The side lights dim in the auditorium and the speaker walks on stage. As they are introduced you notice something different about them. The way they are dressed commands your attention. They start to speak and you are quickly drawn into a powerful story. There is drama, tension, and intrigue.
Soon you are tracking with them. You can relate to their struggles and you marvel at their tenacity. Soon they share how they overcame obstacles and found a way to prosper. And then they do something amazing. They offer to share their secret with you.
You want to know more. You’ve been where they are, you’ve fought the battle, but you haven’t found a solution. As the speaker goes on, they mention they have a book and a step by step course of action you can take to change your own life.
In your mind, you know one thing. You’re not leaving until you have the answer. You pick up the book, follow the instructions, and your life changes.
Have you been there? Have you heard that presentation? Has your life changed?
My name is John Richardson and I’ve been part of a public speaking organization called Toastmasters International for over fifteen years. In that time I’ve heard hundreds of speeches and presentations, from short five-minute monologues to ninety minute keynotes. Yet in that time I’ve only heard about a dozen, truly motivational presentations. Ones that change your life.
As a speaker, I’ve always wanted to be able to give that kind of presentation. To reach deep down inside and share from the heart. To actually be able to motivate people to change their lives for the better. In my journey, I’ve become a student of speaking and motivational styles. I’ve tried many different things and failed many times, yet a few things emerged that I would like to share with you today. If you are a speaker and want to change the world, you’ll definitely need SPARK.
- Senses: To build rapport with your audience you’ll need to activate their senses. My speaking friend, Sheryl Roush is a master at this. She starts way before the presentation begins. She knows that her audience will have three major learning styles. There are…

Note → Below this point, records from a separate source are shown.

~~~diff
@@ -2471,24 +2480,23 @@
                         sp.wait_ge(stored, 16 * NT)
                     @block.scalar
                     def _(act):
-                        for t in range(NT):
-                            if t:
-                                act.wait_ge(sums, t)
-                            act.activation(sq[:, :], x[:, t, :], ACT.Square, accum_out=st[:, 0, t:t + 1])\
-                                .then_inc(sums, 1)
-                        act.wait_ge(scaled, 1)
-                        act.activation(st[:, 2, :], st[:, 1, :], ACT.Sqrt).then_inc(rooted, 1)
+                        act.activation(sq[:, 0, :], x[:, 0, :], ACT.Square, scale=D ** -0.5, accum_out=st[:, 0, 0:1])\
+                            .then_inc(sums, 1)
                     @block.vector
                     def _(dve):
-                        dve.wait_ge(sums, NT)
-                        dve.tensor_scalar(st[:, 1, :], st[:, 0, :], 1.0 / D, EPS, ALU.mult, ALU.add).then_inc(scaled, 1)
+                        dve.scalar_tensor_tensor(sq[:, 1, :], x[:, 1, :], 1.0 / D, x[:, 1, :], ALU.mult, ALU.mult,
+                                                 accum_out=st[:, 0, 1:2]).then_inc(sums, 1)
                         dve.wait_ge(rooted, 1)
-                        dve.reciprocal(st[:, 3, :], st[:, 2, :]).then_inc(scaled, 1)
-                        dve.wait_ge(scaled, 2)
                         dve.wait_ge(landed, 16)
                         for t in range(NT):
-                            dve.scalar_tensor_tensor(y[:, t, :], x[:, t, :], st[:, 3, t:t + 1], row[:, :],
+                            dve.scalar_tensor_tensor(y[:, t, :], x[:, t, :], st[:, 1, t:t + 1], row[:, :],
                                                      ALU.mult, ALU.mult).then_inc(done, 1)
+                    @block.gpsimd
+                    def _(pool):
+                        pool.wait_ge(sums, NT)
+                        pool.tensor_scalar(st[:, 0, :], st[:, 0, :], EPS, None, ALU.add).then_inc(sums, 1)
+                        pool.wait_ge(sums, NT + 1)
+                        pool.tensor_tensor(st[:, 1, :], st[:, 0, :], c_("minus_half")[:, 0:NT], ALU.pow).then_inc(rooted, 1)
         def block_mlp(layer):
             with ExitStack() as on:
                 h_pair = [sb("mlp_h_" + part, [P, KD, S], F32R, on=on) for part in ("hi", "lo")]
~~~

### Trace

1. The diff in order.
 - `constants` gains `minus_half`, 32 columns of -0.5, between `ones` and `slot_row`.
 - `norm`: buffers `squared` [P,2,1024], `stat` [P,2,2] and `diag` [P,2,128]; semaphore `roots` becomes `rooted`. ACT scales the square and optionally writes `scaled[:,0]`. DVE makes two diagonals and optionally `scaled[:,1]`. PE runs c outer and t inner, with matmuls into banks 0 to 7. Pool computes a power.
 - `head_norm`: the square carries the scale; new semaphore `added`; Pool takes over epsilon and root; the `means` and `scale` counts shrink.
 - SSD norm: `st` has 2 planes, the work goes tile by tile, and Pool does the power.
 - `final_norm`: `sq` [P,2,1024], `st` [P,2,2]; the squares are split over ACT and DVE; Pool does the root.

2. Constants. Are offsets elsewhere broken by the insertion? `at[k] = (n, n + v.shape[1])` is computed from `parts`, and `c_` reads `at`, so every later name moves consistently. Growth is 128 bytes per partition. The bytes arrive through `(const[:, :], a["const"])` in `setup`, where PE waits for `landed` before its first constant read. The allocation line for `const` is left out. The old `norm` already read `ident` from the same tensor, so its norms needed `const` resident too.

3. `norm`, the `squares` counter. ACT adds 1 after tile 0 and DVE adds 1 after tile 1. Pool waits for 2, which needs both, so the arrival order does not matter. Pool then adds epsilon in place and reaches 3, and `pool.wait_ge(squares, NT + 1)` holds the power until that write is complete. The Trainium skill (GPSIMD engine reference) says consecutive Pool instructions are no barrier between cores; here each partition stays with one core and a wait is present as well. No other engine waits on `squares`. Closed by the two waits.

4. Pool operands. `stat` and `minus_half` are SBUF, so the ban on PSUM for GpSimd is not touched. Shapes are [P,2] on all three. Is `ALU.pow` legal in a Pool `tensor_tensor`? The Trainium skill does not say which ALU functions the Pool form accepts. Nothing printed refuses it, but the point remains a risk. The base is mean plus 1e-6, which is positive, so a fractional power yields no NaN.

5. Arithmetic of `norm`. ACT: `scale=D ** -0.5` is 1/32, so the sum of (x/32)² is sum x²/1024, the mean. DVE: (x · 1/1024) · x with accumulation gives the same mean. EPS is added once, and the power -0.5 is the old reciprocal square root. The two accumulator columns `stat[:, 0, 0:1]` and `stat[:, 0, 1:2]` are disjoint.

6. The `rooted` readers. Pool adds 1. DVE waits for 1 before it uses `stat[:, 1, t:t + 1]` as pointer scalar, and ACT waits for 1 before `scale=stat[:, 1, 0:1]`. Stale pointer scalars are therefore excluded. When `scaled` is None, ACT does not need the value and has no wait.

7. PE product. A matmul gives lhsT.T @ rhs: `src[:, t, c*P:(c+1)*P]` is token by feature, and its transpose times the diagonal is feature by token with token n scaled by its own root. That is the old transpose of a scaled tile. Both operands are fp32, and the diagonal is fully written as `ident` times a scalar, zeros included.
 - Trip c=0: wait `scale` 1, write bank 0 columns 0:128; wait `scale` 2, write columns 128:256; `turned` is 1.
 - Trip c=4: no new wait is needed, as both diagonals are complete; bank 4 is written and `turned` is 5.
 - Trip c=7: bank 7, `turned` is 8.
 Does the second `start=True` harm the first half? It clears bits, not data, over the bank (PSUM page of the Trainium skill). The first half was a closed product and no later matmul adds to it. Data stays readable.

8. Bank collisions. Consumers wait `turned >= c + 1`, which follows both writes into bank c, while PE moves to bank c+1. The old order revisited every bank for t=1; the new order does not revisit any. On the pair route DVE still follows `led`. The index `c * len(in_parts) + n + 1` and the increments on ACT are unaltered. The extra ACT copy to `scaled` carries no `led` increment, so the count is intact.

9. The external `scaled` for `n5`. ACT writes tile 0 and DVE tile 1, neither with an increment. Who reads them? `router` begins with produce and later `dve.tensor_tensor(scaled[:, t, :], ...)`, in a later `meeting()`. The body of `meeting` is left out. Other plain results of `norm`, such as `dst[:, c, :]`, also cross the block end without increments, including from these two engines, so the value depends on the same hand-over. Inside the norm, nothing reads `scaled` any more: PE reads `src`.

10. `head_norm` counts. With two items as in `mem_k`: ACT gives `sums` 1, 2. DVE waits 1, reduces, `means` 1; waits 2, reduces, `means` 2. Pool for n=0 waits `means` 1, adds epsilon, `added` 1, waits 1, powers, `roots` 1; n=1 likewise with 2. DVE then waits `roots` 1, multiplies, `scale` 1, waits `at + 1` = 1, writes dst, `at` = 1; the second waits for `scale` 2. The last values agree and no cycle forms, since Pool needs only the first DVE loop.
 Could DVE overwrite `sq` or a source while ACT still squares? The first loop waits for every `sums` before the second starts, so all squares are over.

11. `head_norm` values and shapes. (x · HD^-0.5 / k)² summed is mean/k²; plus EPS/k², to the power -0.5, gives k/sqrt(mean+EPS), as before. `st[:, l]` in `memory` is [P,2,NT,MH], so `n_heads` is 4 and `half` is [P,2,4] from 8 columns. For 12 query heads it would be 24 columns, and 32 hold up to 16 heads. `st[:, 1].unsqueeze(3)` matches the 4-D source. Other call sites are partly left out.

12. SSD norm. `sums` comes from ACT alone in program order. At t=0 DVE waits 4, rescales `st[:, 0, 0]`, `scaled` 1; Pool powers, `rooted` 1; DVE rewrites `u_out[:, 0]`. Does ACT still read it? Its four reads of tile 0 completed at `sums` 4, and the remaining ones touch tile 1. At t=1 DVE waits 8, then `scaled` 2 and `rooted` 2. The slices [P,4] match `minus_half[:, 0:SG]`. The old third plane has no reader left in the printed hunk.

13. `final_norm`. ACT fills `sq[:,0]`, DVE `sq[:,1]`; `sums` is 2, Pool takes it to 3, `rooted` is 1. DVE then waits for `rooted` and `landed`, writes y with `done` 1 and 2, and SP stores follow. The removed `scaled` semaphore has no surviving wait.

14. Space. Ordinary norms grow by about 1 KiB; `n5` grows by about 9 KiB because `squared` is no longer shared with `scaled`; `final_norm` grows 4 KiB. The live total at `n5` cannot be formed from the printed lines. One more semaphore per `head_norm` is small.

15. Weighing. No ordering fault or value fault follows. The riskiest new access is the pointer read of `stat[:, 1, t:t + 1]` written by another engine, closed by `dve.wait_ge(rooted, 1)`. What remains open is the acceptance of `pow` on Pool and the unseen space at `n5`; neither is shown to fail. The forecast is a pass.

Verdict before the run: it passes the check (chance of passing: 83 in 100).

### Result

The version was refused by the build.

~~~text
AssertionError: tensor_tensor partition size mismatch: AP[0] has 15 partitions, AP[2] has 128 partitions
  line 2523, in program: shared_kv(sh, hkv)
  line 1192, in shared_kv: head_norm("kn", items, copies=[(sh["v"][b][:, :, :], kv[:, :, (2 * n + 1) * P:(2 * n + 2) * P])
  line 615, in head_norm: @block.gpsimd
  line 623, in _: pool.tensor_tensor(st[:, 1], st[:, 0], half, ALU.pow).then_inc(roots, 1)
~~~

- Visual learners. They intake information by what they see;
- Audio learners. They intake information by what they hear; and
- Kinesthetic learners. They intake information by what they feel.
Sheryl always arrives at least an hour early. She has bright colored visuals in the form of PowerPoint slides or flip charts. She puts on background music for the audio people as they arrive. She has handouts ready for her kinesthetic guests. But Sheryl goes even further by heating up Chocolate Chip cookies and walking them through the room to add a pleasant aroma. She even adds powerful words and numbers to her slides for the analytics.
Sheryl’s presentations are a sensory joy. She always dresses in bright colors and has a very professional and commanding presence. You know right away who the speaker is. No matter what your learning style is, you’ll come away impressed by her speech.
- Purpose: People need to know why you are speaking to them. They need to know your purpose. Simon Sinek in his masterful TED speech suggests that we Start with Why. Most speakers start with what or how, but if you can get to the core, and share your why, you’ll have a chance to really impact your audience.
When you share your why, it affects the part of the brain that deals with emotion. This is a deep set part of the brain can really motivate your audience, yet that part of the brain doesn’t work with words. Your audience may be motivated to action but may not be able to formulate words to describe it.
- Act it out with stories: The best speakers I know are really actors in disguise. Their presentations are almost like going to a play. They come out from behind a podium and share powerful stories with emotion and action. There is drama and intrigue as they share powerful action words with passion. Their vocal variety is enormous.
Stories like this are what will truly bring your audience in. They need to include all the senses. Your audience needs to see, hear and feel what is going on.
- Relate: Stories should relate to your particular audience. Make them conversational and personal. Show us the dark days. Show us your failures. Be real. Almost all of the truly motivational speeches take us into the pain and agony of a situation and contrast it with a solution or new reality. The greater the contrast, the greater the audience impact.
Nancy Duarte illustrates this concept powerfully in her video post on Presentation Contrast. Contrast is like a sine wave, alternating between what is and what can be. As Nancy shares, if you truly want to change the world, take an idea, add contrast, and share it with others.
- Knowledge: The best presentations offer something new and unique. There is nothing cliché about them. They offer a take-away, whether that is a handout, book, or video. The audience member has a chance to gain further knowledge. Authors have a definite advantage here. Having a book to sell or a seminar to attend, is a great way to effect change.
Creating a powerful and motivating presentation takes a lot of time, effort, and practice. A great place to start is a local Toastmasters club where you can learn speaking and leadership skills and be able to practice and refine your speech. If you truly want to get up to speed quickly, Ken Davis and Michael Hyatt’s SCORRE conference can teach you powerful presentation skills in just a few days. You’ll be ready for the platform in no time.